塔の最上部には、たくさんの観光客がいた。風がびゅーびゅー吹き抜けていくため、みんな怖がっている。構えたカメラを落としてしまいそうな強さだ。
塔を降りると、パラパラと雨が降ってきた。お腹がすいたので、軽食を買って食べる。ジェラートも食べたのだが、この天気では少し寒かった。午後はアパートメントに戻り、写真を整理したり、日記をつけたりしてのんびり過ごす。
軽食。名称が分からないけど、小麦粉の薄い生地で肉や野菜をぐるぐる巻いたやつ。
3日目
一瞬だけボスニア・ヘルツェゴビナにいる
さあ、今日はスプリットを発ち、ドゥブロブニクに移動する日だ。昨日とはうって変わってよい天気で、青い空と青い海が広がっている。早朝の空気はさわやかだ。海辺にある停留所でバスを待っている間、船が行き来するようすを眺める。
さよならスプリット。昨日は曇っていて見えなかった山もくっきり。
おなじみの高速バスがやってきたので、バス旅をはじめる。スプリットからドゥブロブニクまでは、海岸線の道を一直線である。
前々から気になっていたのだが、クロアチアの海岸線の一部は、隣国のボスニア・ヘルツェゴビナの領土になっている。ということは、ドゥブロブニクに行くまでに、一瞬ボスニア・ヘルツェゴビナの領土を通るのだろうか?
そう思いながらバスに乗っていると、予想通りにボスニア・ヘルツェゴビナの領土を通った(下図のネウムという町)。しかもご丁寧に、ボスニア・ヘルツェゴビナの領土で休憩を取ってくれる。
おお、ここがサラエボ事件(第一次世界大戦のきっかけとなった事件)で有名なボスニア・ヘルツェゴビナである。
休憩所(日本的にいうとサービスエリア)にはカフェの売店があった。アップルパイがおいしそうだったため、一つ注文してみる。ところが、使用している油が古いと思われ、とてもまずかった。
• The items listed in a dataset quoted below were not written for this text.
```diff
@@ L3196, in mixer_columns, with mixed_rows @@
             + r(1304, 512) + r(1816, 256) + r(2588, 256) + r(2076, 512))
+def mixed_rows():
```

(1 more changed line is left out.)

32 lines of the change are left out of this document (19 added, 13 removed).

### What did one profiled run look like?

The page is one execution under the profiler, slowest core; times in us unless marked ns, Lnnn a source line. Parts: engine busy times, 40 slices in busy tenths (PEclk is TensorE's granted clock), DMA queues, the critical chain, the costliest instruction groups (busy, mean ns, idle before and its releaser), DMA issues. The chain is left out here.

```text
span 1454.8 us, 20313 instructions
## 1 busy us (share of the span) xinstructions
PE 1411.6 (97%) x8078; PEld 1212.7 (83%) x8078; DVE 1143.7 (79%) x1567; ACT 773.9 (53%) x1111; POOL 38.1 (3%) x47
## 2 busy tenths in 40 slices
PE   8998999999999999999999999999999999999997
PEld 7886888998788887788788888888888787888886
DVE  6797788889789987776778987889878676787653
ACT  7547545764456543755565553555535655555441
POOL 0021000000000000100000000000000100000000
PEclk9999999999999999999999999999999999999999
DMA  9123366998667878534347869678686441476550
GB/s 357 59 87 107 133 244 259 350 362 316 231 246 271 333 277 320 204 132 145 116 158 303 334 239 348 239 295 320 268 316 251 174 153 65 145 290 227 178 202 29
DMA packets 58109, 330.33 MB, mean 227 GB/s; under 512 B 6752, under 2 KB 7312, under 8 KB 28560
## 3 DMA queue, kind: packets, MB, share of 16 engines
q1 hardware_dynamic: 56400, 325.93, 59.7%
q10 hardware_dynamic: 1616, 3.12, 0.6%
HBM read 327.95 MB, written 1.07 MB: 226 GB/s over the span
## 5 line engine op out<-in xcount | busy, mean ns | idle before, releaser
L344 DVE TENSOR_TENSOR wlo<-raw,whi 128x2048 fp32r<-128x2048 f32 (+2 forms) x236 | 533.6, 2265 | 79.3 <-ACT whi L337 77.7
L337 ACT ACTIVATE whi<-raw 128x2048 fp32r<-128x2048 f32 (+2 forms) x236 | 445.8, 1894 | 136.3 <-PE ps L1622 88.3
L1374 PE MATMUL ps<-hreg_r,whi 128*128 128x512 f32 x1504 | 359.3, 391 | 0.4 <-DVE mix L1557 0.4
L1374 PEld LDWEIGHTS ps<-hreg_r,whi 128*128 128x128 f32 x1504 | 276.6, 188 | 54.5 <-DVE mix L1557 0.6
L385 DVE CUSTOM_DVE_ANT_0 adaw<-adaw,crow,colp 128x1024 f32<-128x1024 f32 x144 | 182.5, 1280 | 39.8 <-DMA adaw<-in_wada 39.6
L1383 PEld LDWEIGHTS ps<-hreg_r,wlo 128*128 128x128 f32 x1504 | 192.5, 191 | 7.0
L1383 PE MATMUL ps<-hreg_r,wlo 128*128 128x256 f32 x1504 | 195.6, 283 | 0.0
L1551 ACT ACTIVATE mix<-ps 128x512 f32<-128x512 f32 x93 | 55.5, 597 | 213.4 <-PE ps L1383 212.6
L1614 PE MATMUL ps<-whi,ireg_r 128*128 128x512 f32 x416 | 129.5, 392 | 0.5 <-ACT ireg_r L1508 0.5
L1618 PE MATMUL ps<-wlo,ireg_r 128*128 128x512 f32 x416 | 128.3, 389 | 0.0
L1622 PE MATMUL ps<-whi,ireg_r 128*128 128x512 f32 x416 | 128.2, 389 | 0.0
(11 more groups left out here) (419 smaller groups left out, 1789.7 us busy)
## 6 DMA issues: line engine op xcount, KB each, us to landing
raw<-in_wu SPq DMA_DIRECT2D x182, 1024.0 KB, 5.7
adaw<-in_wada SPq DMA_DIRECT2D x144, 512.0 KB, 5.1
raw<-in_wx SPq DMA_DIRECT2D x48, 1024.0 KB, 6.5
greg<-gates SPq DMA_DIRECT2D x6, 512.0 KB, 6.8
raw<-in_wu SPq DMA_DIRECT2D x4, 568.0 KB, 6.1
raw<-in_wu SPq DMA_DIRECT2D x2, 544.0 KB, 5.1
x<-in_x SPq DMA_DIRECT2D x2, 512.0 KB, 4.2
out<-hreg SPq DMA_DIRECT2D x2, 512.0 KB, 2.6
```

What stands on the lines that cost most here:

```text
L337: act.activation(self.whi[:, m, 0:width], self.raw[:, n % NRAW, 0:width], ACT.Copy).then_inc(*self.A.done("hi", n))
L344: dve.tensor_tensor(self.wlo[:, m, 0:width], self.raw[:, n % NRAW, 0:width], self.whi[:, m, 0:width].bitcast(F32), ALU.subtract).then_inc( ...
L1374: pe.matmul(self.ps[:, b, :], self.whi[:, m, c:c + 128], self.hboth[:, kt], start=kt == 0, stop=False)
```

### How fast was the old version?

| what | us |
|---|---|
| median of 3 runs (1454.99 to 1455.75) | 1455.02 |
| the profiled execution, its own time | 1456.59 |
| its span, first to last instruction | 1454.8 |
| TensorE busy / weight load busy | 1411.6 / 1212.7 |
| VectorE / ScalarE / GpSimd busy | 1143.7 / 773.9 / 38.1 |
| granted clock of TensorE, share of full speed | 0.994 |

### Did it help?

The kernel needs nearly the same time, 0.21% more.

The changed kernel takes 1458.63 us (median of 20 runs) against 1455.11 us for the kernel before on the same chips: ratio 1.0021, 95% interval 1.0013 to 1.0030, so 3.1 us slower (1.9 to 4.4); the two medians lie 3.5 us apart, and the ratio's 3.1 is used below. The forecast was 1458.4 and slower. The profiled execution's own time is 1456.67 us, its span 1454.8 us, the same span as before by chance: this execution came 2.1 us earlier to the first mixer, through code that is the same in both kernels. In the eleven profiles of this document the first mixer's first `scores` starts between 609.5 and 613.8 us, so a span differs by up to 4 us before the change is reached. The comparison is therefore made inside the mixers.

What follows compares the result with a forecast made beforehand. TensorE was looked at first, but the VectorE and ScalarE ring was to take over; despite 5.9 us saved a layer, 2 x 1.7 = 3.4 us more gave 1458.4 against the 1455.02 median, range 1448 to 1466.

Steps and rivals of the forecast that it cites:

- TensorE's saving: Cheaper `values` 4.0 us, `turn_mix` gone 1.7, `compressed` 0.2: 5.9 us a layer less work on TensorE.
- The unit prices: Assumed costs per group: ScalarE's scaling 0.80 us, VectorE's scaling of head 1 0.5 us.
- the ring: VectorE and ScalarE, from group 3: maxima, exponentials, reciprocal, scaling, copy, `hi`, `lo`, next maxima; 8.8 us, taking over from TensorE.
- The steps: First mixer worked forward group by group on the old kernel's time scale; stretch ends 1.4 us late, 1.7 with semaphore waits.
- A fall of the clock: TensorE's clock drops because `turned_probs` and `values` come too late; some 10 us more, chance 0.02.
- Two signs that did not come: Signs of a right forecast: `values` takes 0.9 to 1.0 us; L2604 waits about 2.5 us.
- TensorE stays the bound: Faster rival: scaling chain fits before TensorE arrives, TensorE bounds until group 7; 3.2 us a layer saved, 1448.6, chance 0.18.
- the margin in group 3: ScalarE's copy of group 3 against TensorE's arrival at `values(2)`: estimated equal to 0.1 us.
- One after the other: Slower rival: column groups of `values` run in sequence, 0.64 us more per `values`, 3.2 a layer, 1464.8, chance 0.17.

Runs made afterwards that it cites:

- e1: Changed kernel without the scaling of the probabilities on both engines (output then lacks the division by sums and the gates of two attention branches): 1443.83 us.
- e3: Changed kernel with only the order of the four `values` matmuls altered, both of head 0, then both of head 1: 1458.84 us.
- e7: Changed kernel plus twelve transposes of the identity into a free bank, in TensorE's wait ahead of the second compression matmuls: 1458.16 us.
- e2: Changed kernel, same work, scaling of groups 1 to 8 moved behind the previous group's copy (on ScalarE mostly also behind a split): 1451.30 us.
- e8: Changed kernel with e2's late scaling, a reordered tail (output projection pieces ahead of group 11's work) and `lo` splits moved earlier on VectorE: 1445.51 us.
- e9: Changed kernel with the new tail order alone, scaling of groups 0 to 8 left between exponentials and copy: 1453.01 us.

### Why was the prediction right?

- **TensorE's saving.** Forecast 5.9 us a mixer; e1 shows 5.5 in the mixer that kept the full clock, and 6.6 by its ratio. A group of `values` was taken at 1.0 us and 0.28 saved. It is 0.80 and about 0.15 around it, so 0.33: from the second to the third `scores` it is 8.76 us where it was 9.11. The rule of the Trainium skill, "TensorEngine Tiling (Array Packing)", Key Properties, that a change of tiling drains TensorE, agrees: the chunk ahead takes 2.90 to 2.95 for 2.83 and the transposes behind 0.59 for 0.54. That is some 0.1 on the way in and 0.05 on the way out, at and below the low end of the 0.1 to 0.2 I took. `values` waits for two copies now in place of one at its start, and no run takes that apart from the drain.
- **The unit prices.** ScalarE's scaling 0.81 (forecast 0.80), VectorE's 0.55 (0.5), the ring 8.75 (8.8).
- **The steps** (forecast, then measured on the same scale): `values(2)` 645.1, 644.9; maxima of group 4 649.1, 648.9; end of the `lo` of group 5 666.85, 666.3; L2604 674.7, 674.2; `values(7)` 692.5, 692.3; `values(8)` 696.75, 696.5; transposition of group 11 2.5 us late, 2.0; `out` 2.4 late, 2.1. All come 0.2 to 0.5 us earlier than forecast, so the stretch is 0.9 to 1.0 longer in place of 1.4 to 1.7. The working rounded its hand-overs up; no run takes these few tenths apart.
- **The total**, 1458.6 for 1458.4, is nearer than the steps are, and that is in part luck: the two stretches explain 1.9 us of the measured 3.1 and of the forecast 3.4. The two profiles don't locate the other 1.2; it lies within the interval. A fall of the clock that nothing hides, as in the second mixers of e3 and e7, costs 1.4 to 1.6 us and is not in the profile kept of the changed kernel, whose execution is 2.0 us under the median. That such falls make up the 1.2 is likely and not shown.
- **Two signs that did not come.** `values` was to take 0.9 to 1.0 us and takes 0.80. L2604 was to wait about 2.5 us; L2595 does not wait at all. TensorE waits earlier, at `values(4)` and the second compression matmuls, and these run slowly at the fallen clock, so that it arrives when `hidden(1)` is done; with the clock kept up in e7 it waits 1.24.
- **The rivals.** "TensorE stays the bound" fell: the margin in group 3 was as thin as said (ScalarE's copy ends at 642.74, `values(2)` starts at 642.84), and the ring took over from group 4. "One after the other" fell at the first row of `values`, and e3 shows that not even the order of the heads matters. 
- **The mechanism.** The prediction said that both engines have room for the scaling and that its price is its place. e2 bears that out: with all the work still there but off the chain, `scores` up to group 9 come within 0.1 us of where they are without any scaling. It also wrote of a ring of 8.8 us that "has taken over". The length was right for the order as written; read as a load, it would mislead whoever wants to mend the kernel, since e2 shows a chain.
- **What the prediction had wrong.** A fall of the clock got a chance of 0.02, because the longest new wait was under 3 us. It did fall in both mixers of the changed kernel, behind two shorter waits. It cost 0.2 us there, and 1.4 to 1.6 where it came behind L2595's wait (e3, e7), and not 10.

これほどまずいアップルパイを食べたのは人生ではじめてだ。
そうこうしてバスに乗っていると、昼過ぎにドゥブロブニクに着いた。クロアチアで滞在する最後の都市である。
ドゥブロブニクの猫ちゃん。警戒している。
と思ったらごろごろ。
おわりに
今回はクロアチアのスプリットでの旅2日目についてつづった。次回はドゥブロブニクでの旅1日目についてつづる。